Ещё один пример активности умершего, как кажется, субъекта в стихотворении
«Покойник»:
А что, когда вдруг добренький покойник
сюда с погоста в сумерках придёт?
Шатаясь, в николаевской шинели
с бобровым вылезшим воротником,
войдёт, поскрипывая еле-еле
косым, ходьбою сбитым каблуком.
«В русском футуризме есть свой круг мотивов, связанных с темой пограничных состояний
субъекта. <…>Скажем, мотив вампиризма в поэме Кручёных «Полуживой»,
встречающийся и в других его вещах.
Заворожённый я мертвец
Тянуся жду ночных объятий
Тогда я встану и пойду
Средь мёртвых колыхаясь
И грозных воинов руду
Сосать начну весь усмехаясь».
[Бобринская 1995, с. 480]
Постоянные перерождения плоти приводят к тому, что субъект сливается с окружающим
миром, как это представлено в стихотворении «Одно влеченье: слышать гам…»:
Земля-праматерь!
Мы слились:
твоё – моё, я – ты, ты – я.
«Отсутствие или размытость границы между субъектом и предметным или природным
миром, между человеком и миром материи – один из принципиальных элементов
футуристической концепции нового человека». [Бобринская 1995, с. 481] А вот
отношения в мире людей становятся для героя незначимы, «как существо общественное,
он маргинален». [Казарина 2004, с. 109] Таков субъект в стихотворении «Порченый»:
Вернуться на село?!
О, никогда!
Слоняться под амбарами вдоль улиц,
сгорать и задыхаться от стыда:
родные, как от вора, отшатнулись!
Теория акмеизма предполагала, что мир принят полностью. Но не все акмеисты одинаково
«принимали мир». Например, у Н. Гумилёва приятие мира проявляется в интересе к
экзотике, С. Городецкий – напротив – часто занят бытовыми сценами. К действительной
реализации звериного потенциала поэзии оказался близок Владимир Нарбут, для поэзии
которого нет ни бытового, ни экзотического, а есть только единая плоть бытия.
Авангардные компоненты эстетики сборника «Плоть»:
1. утверждение господства настоящего момента и связанное с ним строительство рая
на земле;
2. стремление к физиологизации творческого процесса;
3. мотивы избытка и расточительства;
4. постоянные перетекания материи, процессуальность, а не статичность;
5. отторжение субъектом социальных норм;
6. размытие границы между субъектом и объектом.

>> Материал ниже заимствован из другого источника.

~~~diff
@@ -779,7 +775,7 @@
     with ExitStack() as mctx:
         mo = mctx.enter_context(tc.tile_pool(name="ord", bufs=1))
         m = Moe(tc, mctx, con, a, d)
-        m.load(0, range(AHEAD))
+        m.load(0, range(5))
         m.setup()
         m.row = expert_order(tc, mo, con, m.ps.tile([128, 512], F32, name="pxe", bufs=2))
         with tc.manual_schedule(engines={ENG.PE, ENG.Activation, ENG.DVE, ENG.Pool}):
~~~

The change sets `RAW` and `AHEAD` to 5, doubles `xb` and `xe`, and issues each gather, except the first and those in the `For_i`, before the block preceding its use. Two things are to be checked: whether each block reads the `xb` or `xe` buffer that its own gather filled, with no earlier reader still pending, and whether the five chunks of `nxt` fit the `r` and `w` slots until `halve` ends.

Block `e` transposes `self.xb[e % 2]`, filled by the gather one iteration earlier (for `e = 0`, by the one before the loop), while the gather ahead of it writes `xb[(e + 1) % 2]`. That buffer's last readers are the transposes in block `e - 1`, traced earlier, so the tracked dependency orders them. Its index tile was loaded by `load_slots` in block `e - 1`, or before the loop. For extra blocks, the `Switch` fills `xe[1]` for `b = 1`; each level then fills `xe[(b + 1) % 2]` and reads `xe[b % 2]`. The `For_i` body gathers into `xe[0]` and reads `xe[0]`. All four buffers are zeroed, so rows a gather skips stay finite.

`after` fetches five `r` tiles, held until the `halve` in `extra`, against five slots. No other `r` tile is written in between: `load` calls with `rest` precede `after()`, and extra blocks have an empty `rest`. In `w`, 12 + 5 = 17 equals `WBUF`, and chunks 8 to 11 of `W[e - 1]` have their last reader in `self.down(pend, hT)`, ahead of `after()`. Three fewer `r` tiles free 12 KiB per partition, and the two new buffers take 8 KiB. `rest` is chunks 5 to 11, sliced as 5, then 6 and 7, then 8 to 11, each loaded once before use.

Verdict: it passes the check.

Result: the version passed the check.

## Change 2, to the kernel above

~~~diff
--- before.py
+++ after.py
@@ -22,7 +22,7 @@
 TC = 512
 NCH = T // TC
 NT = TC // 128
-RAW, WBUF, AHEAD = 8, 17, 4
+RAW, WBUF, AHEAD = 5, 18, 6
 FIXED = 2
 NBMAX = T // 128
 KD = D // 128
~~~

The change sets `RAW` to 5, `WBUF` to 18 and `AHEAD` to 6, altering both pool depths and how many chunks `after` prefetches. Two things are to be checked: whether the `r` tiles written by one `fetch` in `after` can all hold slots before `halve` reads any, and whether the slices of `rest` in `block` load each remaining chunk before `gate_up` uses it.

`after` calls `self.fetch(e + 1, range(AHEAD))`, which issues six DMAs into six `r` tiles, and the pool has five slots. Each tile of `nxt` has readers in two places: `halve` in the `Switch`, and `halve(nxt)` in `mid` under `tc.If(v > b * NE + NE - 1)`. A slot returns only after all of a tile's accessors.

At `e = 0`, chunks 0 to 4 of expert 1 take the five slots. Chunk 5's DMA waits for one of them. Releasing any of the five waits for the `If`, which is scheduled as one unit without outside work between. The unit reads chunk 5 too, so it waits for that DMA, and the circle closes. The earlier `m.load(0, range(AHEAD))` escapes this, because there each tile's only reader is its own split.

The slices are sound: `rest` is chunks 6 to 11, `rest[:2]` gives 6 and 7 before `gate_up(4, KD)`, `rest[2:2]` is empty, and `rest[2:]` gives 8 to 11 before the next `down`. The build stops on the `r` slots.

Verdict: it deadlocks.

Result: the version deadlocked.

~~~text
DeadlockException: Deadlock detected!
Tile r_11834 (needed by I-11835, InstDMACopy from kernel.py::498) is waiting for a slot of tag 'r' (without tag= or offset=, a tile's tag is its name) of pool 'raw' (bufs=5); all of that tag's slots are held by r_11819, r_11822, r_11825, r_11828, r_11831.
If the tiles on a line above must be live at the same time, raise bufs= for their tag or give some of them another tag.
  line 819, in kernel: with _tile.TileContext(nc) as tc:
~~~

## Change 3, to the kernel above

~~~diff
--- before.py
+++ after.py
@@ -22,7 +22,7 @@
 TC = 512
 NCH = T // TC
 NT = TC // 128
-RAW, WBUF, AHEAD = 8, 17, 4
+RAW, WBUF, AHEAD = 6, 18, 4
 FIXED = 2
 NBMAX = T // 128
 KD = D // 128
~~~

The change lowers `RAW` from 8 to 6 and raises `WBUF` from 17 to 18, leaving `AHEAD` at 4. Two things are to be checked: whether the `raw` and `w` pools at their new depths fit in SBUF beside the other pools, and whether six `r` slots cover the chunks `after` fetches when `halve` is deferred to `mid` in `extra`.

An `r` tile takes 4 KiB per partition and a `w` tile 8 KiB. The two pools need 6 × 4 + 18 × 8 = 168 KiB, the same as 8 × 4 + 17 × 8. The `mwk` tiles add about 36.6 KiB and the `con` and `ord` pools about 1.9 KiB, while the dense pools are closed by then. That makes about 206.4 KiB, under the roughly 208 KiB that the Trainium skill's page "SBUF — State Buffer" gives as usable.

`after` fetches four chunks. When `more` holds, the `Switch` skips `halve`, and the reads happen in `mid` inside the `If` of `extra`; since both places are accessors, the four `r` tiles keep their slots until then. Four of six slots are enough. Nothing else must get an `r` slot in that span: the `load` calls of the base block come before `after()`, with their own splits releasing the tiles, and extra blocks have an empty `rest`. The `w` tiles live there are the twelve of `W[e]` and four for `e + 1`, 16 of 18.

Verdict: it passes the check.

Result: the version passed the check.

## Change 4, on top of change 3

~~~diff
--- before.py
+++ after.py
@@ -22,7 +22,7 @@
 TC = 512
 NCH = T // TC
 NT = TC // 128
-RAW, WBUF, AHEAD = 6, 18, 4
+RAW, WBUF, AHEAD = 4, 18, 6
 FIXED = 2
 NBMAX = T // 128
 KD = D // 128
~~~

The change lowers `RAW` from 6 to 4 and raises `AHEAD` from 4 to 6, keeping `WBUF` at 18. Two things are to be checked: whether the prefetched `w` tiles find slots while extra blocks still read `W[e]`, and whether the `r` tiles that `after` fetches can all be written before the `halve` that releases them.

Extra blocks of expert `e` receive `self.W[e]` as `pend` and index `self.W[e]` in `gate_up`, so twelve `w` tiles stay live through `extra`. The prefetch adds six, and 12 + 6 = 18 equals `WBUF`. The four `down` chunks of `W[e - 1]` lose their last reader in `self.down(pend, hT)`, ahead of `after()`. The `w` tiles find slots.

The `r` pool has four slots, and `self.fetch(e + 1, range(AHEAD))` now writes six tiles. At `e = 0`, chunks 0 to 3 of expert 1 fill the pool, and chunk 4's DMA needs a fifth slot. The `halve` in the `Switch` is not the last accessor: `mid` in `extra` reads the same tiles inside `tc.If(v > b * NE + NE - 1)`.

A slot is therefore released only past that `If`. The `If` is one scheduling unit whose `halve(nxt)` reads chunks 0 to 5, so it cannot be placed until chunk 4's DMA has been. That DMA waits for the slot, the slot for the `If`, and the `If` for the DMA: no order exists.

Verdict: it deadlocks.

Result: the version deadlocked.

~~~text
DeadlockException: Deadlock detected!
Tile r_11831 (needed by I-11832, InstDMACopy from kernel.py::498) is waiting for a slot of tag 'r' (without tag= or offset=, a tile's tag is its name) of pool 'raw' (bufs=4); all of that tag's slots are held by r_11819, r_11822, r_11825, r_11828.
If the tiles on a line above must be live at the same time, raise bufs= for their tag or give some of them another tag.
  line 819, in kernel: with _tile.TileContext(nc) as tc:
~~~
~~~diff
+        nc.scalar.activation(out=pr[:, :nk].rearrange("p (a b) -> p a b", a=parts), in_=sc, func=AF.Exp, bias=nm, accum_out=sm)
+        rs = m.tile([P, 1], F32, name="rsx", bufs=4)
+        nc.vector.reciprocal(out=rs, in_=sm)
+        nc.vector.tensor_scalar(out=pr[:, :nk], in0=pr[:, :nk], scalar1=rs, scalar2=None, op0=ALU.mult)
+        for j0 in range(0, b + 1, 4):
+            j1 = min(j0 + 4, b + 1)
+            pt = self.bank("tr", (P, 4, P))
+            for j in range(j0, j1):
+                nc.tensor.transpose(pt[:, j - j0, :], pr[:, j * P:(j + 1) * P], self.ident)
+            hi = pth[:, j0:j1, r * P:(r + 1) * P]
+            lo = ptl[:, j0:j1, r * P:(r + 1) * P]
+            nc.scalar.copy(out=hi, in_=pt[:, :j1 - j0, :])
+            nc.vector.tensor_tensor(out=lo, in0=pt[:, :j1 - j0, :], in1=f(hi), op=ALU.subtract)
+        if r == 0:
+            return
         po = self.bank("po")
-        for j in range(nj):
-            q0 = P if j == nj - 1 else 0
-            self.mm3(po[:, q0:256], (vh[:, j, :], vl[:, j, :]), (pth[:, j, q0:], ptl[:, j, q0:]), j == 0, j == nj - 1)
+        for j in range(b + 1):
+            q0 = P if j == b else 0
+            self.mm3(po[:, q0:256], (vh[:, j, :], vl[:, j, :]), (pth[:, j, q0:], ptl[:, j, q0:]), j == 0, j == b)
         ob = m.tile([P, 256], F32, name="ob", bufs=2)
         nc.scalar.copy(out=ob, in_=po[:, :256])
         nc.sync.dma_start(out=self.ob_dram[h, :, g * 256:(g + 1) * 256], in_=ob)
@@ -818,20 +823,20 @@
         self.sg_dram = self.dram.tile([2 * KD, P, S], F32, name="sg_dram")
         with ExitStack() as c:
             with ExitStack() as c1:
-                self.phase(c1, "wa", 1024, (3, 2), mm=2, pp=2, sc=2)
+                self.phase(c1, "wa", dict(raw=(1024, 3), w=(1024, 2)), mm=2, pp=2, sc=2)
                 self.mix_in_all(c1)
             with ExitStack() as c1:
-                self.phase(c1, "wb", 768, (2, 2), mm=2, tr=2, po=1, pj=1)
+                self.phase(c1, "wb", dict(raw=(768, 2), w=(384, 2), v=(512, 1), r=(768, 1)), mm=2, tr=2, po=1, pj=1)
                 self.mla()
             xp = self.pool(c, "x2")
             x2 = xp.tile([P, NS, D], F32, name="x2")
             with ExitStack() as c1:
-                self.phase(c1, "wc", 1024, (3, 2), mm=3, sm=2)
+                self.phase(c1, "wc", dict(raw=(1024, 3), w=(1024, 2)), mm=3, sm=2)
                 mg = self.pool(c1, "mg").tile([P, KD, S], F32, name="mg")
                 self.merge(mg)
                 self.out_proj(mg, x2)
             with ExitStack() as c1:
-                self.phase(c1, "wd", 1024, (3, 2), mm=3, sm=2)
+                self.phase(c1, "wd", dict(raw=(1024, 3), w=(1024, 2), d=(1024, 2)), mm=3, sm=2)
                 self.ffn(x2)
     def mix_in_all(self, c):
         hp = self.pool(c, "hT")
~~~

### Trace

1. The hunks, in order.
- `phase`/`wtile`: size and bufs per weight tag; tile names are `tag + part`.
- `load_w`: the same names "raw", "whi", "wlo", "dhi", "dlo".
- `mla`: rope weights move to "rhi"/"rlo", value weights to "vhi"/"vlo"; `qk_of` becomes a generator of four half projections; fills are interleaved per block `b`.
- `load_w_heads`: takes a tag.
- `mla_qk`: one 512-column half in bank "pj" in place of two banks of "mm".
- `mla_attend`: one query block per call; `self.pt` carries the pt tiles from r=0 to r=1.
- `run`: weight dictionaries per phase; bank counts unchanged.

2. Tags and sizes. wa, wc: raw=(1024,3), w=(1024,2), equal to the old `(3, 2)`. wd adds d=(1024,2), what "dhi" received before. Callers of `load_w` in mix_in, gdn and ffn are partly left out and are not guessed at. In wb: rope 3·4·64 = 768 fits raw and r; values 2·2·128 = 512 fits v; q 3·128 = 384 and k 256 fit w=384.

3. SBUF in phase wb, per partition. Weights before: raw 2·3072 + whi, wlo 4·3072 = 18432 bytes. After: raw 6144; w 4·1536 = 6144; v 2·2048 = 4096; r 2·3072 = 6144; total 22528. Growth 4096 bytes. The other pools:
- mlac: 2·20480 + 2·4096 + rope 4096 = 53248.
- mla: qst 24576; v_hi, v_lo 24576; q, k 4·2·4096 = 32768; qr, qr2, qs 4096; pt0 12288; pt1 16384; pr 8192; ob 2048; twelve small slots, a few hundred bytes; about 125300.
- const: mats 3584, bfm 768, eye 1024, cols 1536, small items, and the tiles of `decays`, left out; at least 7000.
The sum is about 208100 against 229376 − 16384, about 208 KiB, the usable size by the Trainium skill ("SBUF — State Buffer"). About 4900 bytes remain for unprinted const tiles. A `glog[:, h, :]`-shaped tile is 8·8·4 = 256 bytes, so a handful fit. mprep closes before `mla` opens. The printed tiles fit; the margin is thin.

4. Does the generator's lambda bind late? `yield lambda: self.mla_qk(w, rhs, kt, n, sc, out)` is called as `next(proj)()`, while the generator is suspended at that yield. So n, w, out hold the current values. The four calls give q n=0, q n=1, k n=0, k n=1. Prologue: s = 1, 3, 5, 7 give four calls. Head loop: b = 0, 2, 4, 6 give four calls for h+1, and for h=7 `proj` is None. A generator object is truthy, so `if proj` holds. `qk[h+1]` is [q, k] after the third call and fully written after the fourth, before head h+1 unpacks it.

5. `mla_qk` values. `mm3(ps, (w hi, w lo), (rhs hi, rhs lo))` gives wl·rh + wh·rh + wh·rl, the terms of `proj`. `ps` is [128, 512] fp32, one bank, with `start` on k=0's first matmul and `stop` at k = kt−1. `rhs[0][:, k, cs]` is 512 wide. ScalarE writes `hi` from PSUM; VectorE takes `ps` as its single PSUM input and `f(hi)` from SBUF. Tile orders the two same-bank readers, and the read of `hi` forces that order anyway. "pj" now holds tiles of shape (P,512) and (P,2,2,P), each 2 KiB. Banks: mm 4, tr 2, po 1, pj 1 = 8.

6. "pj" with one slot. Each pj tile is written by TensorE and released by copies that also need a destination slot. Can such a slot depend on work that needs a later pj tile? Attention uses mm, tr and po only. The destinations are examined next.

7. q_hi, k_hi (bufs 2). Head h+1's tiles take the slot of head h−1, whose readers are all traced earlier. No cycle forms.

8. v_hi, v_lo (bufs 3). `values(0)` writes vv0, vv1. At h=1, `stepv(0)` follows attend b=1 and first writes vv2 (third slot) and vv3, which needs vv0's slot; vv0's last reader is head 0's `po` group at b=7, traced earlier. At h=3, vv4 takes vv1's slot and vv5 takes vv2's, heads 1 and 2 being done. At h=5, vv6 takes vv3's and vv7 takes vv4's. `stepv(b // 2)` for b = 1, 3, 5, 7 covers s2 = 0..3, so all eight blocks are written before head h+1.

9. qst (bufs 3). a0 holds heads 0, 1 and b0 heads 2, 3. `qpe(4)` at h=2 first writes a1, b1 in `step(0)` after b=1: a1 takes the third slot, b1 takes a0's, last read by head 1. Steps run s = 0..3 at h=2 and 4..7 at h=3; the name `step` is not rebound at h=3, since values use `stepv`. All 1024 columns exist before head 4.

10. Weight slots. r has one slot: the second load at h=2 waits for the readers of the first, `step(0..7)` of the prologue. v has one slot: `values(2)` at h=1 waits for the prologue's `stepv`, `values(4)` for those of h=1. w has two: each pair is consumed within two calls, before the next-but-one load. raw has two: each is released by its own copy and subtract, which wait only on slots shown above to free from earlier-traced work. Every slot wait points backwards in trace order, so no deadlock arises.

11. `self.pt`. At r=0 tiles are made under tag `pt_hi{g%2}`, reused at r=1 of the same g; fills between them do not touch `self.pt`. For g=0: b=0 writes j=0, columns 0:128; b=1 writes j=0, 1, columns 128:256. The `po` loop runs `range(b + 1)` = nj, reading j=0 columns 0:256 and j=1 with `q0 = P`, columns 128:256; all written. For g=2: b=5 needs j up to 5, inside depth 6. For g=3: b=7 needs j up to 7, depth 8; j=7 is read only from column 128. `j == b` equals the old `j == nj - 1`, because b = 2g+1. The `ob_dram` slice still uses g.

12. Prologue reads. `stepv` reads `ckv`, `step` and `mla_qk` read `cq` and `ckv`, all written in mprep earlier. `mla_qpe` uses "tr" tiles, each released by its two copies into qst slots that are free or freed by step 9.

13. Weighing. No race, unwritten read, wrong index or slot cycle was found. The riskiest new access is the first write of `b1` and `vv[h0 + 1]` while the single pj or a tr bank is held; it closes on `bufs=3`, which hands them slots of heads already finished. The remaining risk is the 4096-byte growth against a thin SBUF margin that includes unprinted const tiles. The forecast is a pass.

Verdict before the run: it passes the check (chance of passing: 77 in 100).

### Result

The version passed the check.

Адам, представленный в стихах Нарбута, похож на нового человека футуристов. Стараясь
реализовать в своих произведениях теорию акмеизма, Владимир Нарбут подошёл к
практике авангардной. В самих манифестах был заложен потенциал, позволяющий выйти
за пределы акмеизма.
Альфонсов 1999 – Альфонсов В. Поэзия русского футуризма // Поэзия русского
футуризма. СПб., 1999.
Бахтин 1990 – Бахтин М. М. Гротескный образ тела у Рабле и его источники // М. М.
Бахтин творчество Франсуа Рабле и народная культура средневековья и Ренессанса. М.,
1990.
Бобринская 1995 – Бобринская Е. Концепция нового человека в эстетике футуризма //
Вопросы искусствознания, 1995. № 1/2.
Городецкий 1997 – Городецкий С. М. Некоторые течения в современной русской поэзии //
Антология акмеизма. М., 1997.
Городецкий 1966 – Городецкий С. М. Стихи. М., 1966.
Гумилёв 1990 – Гумилёв Н. С. Наследие символизма и акмеизм // Н. С. Гумилёв Письма о
русской поэзии. М., 1990.
Гумилёв 1989 – Гумилёв Н. С.Стихотворения. М., 1989.
Казарина 2004 – Казарина Т. В. Три эпохи русского литературного авангарда. Самара,
2004.
Маяковский 2010 – Маяковский В. В. Люблю: Поэмы, стихотворения, проза. СПб., 2010.
Нарбут 1990 – Нарбут В. И. Стихотворения. М., 1990.
Поэзия русского футуризма1999 – Поэзия русского футуризма. СПб., 1999.
Смирнов 1994 – Смирнов И.П. Психодиахронологика. Психоистория русской литературы
от романтизма до наших дней. М., 1994.
1 Здесь и далее тексты В. И. Нарбута цитируются по изданию [Нарбут 1990]. Все они, за
исключением стихотворения «Клубника», входят в сборник «Плоть».
2 Стихотворение из сборника «Аллилуйя».